Los conquistadores tenían la misión de liberarlos y darles la oportunidad de ser “hijos de Dios”, de formar parte de la Civitas Dei y por ende, acceder a la redención o designio providencial.

Al estar en juego tan grandes dones o tesoros, qué importaba si los beneficiados entendían y aceptaban el bien otorgado de manos de los enviados de Dios y ejecutores de sus universales y providenciales planes.

Sólo los necios, sostiene san Agustín, se resisten al mensaje universal trasmitido por la verdadera religión; con los incrédulos y paganos habría que ser riguroso; forzar su conversión e incluso castigar su no aceptación o necedad con la confiscación de sus bienes. Esto era llevar la intolerancia religiosa y el argumento de la exclusividad al límite; trasvasarlo del ámbito de la discusión teológico filosófica, al mundo de las leyes y los tribunales, como en la práctica lo hicieron los españoles por decreto en el Real Patronato e instituyeron a través del Santo Oficio.

La conquista de América fue entendida, por la mentalidad española de la época, como una auténtica cruzada; como ya lo mencionamos, aquella guerra fue una extensión del apocalíptico combate entre el arcángel san Miguel, personificado en los “caballeros de la Iglesia y el rey” y el dragón o ángel infiel exiliado o refugiado en los teocallis o templos paganos.

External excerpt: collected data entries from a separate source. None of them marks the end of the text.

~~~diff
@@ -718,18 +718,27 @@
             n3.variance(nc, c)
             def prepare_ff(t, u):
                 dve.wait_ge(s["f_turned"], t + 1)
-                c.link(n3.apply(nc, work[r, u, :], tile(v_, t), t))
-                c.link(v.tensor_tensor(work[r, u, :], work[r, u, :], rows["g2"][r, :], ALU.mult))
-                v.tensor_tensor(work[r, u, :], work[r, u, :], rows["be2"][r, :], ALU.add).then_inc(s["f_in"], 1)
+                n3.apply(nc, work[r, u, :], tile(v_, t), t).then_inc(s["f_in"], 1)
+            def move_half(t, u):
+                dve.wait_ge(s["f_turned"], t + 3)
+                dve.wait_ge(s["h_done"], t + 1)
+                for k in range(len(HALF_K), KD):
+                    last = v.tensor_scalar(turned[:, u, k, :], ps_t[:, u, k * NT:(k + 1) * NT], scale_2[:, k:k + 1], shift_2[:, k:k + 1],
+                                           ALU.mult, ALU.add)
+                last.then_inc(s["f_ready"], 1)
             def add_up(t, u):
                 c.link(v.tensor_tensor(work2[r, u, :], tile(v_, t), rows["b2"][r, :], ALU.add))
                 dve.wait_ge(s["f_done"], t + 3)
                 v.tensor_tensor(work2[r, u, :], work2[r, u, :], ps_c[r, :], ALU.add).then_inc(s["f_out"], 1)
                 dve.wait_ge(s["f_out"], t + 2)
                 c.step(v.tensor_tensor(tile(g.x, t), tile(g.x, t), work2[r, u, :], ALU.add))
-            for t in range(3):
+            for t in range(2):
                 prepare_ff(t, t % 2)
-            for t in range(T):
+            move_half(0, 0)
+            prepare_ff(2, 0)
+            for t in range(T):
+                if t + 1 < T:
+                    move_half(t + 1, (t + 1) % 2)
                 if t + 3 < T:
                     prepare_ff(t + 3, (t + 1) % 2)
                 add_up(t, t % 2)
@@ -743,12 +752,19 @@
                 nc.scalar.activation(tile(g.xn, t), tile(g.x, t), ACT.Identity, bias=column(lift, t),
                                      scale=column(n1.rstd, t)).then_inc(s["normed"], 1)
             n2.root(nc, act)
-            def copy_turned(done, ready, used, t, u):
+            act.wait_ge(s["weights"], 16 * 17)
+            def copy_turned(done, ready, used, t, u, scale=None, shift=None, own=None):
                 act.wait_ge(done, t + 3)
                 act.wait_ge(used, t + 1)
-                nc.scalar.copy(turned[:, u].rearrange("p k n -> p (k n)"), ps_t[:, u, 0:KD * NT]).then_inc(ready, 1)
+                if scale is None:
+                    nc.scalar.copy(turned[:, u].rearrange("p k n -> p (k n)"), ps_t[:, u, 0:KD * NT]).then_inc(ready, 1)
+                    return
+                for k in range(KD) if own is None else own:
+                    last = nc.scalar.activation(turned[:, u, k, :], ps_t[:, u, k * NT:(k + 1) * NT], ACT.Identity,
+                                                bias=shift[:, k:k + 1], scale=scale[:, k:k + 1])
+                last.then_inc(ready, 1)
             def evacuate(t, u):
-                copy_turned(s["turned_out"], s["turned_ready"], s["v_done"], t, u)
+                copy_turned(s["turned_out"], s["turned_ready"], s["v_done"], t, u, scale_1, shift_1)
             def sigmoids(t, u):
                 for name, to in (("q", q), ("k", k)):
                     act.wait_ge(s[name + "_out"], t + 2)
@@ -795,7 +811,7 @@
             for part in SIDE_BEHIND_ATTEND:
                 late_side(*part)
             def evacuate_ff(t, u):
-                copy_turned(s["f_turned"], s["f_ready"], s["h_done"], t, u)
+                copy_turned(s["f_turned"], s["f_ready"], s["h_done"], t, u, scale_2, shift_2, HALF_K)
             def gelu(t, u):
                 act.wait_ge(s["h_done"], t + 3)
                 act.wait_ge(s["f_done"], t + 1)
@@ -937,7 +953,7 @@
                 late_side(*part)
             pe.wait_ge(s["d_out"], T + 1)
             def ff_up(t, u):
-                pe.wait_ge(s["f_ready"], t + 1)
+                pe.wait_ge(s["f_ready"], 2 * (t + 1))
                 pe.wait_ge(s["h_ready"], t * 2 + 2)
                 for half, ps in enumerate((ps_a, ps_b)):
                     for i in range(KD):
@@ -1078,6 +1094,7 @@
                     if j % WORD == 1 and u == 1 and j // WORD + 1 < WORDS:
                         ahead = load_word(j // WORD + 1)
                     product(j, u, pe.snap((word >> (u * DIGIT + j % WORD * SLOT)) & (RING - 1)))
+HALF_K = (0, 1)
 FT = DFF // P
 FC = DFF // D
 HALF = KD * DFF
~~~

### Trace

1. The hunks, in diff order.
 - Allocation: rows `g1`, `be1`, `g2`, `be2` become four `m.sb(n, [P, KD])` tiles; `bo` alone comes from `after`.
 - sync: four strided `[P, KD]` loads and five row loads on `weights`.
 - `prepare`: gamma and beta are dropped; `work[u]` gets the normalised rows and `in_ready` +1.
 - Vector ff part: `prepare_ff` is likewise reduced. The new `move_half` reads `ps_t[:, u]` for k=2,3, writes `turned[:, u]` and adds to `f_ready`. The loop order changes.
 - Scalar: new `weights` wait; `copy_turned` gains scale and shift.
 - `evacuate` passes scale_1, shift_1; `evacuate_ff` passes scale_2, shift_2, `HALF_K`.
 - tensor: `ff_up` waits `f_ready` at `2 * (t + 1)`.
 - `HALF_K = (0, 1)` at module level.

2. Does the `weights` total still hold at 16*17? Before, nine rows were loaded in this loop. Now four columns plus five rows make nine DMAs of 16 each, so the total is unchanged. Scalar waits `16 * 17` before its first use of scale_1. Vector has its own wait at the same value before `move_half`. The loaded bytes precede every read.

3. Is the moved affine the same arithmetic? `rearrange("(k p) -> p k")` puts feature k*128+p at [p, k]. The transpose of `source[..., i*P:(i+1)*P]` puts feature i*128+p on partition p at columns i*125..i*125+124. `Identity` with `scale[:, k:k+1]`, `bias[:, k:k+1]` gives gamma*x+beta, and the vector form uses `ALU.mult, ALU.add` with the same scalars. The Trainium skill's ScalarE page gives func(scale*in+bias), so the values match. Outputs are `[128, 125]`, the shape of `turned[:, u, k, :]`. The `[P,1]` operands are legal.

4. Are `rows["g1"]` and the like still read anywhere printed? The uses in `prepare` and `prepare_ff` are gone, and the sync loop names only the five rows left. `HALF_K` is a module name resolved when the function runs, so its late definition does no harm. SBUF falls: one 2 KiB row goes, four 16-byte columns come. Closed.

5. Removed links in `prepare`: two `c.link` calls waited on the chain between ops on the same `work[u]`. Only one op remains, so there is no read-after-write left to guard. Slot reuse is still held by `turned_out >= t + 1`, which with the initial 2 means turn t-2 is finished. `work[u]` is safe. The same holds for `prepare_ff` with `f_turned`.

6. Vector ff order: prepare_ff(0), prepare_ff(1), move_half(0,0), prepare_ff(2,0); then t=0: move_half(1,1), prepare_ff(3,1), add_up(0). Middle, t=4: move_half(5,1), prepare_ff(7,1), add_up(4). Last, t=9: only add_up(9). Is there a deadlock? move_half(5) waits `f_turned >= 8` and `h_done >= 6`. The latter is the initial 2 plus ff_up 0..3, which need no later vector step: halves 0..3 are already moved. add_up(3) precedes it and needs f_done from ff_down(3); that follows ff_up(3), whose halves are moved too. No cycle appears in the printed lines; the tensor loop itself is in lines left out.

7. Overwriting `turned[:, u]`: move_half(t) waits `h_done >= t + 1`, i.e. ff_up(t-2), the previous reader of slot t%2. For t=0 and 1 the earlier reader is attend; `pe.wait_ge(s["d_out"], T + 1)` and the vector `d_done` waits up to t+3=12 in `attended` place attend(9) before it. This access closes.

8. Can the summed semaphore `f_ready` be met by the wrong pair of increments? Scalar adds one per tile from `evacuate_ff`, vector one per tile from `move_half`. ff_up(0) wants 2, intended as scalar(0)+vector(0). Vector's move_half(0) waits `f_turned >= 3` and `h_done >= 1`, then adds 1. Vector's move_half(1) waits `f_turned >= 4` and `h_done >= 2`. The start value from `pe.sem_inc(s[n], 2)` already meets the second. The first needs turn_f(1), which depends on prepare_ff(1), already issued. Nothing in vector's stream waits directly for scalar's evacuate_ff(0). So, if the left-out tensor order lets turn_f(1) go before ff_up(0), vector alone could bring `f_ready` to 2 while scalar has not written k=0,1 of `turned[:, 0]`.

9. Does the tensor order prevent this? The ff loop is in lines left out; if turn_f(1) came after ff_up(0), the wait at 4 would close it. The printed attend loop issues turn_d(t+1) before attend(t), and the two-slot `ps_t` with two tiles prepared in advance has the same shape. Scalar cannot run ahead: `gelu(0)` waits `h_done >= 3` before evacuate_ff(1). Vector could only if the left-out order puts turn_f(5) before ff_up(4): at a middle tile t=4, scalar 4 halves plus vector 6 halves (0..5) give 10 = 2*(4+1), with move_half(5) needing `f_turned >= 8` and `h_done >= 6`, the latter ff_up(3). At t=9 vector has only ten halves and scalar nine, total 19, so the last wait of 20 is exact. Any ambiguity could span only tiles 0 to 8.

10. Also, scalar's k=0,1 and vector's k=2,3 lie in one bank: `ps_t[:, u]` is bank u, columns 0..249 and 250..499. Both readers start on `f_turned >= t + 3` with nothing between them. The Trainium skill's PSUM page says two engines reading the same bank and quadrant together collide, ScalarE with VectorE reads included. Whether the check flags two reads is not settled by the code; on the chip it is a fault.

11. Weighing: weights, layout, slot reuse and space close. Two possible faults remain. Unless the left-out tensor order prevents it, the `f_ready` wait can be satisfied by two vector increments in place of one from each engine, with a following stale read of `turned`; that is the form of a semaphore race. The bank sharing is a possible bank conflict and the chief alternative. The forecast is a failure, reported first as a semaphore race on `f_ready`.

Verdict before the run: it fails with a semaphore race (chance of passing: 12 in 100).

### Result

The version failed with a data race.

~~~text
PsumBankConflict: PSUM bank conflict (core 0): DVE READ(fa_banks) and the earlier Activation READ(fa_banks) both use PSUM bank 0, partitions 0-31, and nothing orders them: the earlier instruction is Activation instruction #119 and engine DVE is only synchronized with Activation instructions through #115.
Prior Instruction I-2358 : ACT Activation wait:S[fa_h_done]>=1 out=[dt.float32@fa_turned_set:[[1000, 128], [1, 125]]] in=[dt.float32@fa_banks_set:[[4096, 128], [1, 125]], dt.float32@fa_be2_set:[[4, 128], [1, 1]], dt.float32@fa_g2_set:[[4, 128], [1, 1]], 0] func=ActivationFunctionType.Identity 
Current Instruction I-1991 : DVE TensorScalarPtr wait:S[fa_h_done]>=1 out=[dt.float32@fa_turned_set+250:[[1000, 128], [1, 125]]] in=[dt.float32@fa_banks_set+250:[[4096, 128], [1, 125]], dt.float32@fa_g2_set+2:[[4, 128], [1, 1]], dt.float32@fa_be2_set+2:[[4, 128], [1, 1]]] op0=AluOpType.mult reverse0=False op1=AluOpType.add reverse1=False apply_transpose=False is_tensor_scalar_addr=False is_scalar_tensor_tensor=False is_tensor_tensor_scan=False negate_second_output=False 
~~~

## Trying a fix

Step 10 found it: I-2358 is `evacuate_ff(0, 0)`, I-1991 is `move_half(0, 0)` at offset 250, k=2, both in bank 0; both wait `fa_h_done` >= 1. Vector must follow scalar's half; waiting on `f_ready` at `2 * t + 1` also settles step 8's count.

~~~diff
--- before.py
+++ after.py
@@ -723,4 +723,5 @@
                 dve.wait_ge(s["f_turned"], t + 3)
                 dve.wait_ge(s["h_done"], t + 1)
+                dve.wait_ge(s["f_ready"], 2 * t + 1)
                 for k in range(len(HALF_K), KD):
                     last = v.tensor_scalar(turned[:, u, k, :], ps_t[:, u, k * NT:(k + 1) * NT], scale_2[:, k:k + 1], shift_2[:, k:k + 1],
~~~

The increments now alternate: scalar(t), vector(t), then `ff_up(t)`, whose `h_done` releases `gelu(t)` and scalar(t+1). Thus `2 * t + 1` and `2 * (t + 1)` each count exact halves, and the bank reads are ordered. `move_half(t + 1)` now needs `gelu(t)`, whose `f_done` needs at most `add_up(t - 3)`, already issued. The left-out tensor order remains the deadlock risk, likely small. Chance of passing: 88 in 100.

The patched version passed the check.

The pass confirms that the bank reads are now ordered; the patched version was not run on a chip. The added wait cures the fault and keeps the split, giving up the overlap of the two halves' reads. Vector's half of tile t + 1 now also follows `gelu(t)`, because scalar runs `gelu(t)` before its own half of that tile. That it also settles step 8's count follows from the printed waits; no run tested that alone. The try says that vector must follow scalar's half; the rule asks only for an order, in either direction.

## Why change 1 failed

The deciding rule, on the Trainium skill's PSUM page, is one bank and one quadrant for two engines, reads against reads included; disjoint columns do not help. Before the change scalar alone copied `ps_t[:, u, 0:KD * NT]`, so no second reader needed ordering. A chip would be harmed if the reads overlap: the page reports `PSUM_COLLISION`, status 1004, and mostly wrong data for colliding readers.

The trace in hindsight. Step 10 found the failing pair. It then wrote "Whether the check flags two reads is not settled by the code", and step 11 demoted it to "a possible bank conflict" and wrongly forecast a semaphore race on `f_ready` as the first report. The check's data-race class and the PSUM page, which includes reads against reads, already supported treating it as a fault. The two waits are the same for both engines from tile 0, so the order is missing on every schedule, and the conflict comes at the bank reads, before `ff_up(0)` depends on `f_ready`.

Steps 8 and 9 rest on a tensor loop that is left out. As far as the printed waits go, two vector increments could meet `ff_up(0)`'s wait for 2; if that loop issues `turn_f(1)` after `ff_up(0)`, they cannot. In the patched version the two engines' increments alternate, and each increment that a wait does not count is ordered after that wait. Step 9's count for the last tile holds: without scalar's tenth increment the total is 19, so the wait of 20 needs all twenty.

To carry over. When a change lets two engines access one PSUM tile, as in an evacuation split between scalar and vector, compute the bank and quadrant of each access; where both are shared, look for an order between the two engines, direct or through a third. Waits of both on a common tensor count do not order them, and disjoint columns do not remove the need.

Si los “falsos dioses” de los pueblos americanos no eran otros que los demonios de la antigüedad; las mismas explicaciones acerca de su origen y finalidades valdrían para unos y otros; es decir, lo referido por san Agustín y por otros doctores de la Iglesia acerca de la idolatría romana no habría perdido ninguna vigencia ni oportunidad respecto a las prácticas religiosas indígenas a pesar de la distancias geográficas e históricas, pues al final en un y otro culto, los actores o usurpadores eran los demonios, sólo que en otro contexto y época.

Ahora bien, la pregunta medular sería ¿cuál es el origen de la idolatría entendiéndola como el culto a los falsos dioses y a sus representaciones? Vayamos primero a la explicación de san Agustín y veamos después como ésta fue recogida, en líneas generales por De Acosta y Torquemada.

En el caso de Cortés y de los conquistadores en general, la explicación agustiniana acerca de la idolatría nos ayuda a entender el porqué de su forma de proceder frente a las creencias locales; también sobre esto haremos algunas menciones.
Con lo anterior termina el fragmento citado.